Maselan mengaku api semula hanya ada satu titik di atas bukit tak jauh dari hutan jati. Namun, angin kencang dan keringnya dedaunan cepat membuatnya merembet ke mana-mana. Hingga api mulai tak terkontrol dan merembet ke wilayah lainnya. Beruntung sebagian wilayah berisi rerumputan yang hijau serta tak tertimbun dedaunan kering. ’’Setelah satu jam, apinya sudah padam,’’ ujar pemilik ladang yang memulai aktivitas pembakaran sekitar pukul 13.30 itu.

Akibat kelalaiannya, Maselan mengakui lahan kering yang terbakar hampir satu hektare. Beruntung, pepohonan jati yang ikut terkepung api tak sampai terbakar.
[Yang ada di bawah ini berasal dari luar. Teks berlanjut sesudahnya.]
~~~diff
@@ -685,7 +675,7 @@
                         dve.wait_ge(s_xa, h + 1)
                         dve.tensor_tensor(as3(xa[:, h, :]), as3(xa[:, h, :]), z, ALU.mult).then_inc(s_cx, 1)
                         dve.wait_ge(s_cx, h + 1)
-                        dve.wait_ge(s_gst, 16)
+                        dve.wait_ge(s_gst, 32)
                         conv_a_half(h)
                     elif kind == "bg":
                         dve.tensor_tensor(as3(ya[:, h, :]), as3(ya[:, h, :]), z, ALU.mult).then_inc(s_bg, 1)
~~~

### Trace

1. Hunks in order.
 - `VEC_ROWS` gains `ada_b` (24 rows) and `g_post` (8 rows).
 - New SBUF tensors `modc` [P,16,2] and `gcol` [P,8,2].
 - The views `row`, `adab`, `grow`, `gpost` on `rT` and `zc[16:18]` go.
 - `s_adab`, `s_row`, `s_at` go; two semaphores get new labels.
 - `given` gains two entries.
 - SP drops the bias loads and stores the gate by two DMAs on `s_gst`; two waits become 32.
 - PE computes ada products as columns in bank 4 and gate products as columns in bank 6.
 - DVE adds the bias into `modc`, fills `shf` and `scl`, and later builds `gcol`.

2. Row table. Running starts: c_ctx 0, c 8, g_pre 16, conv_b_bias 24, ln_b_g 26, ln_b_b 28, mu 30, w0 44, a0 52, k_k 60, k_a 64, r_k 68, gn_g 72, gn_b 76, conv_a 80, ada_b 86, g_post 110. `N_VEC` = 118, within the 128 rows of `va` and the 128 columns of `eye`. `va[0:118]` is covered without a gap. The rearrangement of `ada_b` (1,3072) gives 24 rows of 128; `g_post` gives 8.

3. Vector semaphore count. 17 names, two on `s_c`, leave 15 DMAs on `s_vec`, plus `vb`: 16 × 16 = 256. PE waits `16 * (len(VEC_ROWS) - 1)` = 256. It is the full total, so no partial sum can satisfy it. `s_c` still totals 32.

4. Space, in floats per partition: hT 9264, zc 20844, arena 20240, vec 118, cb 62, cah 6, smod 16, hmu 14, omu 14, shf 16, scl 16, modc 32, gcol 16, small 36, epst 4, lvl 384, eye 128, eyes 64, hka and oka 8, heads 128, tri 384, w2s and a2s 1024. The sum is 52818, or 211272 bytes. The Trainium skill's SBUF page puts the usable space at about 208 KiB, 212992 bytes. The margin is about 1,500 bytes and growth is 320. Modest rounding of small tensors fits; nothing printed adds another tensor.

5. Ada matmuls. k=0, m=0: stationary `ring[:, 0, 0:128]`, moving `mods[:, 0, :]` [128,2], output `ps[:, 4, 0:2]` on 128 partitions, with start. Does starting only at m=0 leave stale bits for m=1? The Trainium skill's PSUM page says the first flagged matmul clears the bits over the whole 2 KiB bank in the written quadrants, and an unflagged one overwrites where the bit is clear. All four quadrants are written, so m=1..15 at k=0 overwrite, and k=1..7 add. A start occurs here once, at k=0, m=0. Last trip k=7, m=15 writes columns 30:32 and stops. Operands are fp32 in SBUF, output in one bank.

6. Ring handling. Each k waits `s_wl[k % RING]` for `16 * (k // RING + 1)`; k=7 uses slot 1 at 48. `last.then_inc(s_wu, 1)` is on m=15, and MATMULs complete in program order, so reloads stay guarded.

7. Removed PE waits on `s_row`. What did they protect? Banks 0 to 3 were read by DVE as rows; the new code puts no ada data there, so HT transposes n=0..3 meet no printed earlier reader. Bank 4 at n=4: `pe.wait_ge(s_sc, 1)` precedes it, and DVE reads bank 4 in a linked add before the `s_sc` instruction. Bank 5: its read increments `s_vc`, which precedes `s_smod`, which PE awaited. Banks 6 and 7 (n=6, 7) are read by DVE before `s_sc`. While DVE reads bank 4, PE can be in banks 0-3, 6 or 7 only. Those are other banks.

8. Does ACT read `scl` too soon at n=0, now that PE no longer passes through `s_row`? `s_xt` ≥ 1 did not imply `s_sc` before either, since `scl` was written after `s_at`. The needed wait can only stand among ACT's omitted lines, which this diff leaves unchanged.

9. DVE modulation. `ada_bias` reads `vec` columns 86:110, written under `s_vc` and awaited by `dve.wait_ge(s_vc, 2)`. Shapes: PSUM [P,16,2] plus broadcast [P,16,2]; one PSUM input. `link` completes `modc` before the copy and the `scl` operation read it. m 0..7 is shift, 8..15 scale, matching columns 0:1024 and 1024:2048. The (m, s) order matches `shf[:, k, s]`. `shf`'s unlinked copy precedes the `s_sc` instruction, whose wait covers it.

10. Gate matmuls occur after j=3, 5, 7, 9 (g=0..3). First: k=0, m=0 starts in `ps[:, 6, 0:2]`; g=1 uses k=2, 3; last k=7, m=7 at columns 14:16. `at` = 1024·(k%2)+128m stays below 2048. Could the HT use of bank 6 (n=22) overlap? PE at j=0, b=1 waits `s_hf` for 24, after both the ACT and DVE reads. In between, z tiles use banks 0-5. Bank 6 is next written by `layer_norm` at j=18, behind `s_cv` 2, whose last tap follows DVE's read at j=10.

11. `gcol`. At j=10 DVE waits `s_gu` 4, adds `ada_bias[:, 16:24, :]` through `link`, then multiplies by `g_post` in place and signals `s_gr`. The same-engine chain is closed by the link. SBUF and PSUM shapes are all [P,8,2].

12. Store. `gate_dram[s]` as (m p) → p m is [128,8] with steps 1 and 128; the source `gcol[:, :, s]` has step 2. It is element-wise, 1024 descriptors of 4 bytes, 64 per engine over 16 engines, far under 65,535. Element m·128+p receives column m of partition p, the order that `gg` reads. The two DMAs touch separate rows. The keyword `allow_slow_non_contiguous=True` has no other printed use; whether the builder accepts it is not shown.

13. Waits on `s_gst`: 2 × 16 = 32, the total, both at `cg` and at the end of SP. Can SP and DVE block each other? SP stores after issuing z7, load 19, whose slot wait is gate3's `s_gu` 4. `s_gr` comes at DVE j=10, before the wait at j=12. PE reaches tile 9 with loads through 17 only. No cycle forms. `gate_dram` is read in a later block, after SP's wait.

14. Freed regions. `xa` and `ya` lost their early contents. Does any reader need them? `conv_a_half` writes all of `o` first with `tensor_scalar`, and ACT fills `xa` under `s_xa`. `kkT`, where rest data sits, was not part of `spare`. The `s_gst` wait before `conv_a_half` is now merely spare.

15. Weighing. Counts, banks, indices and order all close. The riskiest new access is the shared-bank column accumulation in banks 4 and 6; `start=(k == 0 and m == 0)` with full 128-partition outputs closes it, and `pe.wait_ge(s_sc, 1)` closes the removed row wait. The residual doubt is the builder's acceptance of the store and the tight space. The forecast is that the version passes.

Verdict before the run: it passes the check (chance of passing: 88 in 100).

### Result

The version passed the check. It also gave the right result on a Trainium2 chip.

Hanya dedaunan kering di sekitarnya. ‘’Apinya tak sampai merembet ke atas (pohon jati),’’ terangnya.

Sehari sebelumnya, kebakaran juga melanda lokasi tersebut. Bahkan, luasnya hampir tiga hektare. Hutan milik KPH Pacitan itu terbakar sekitar pukul 14.00. Kebakaran pertama itu juga membuat warga setempat jantungan karena takut merembet ke permukiman. ‘’Kalau Senin kemarin, kebakarannya hampir tiga hektare. Saya sampai waswas,’’ timpal Kadiran, warga Dusun Jaten.

Kadiran menduga sumber api muncul dari puntung rokok yang dibuang sembarangan. Pasalnya, lokasi hutan tepat di samping jalan kelurahan setempat. Kebakaran besar itu nyaris tak terkendalikan karena berlangsung hingga Selasa dini hari (31/7). ‘’Dipadamkan manual dengan kayu dan dahan,‘’ imbuhnya.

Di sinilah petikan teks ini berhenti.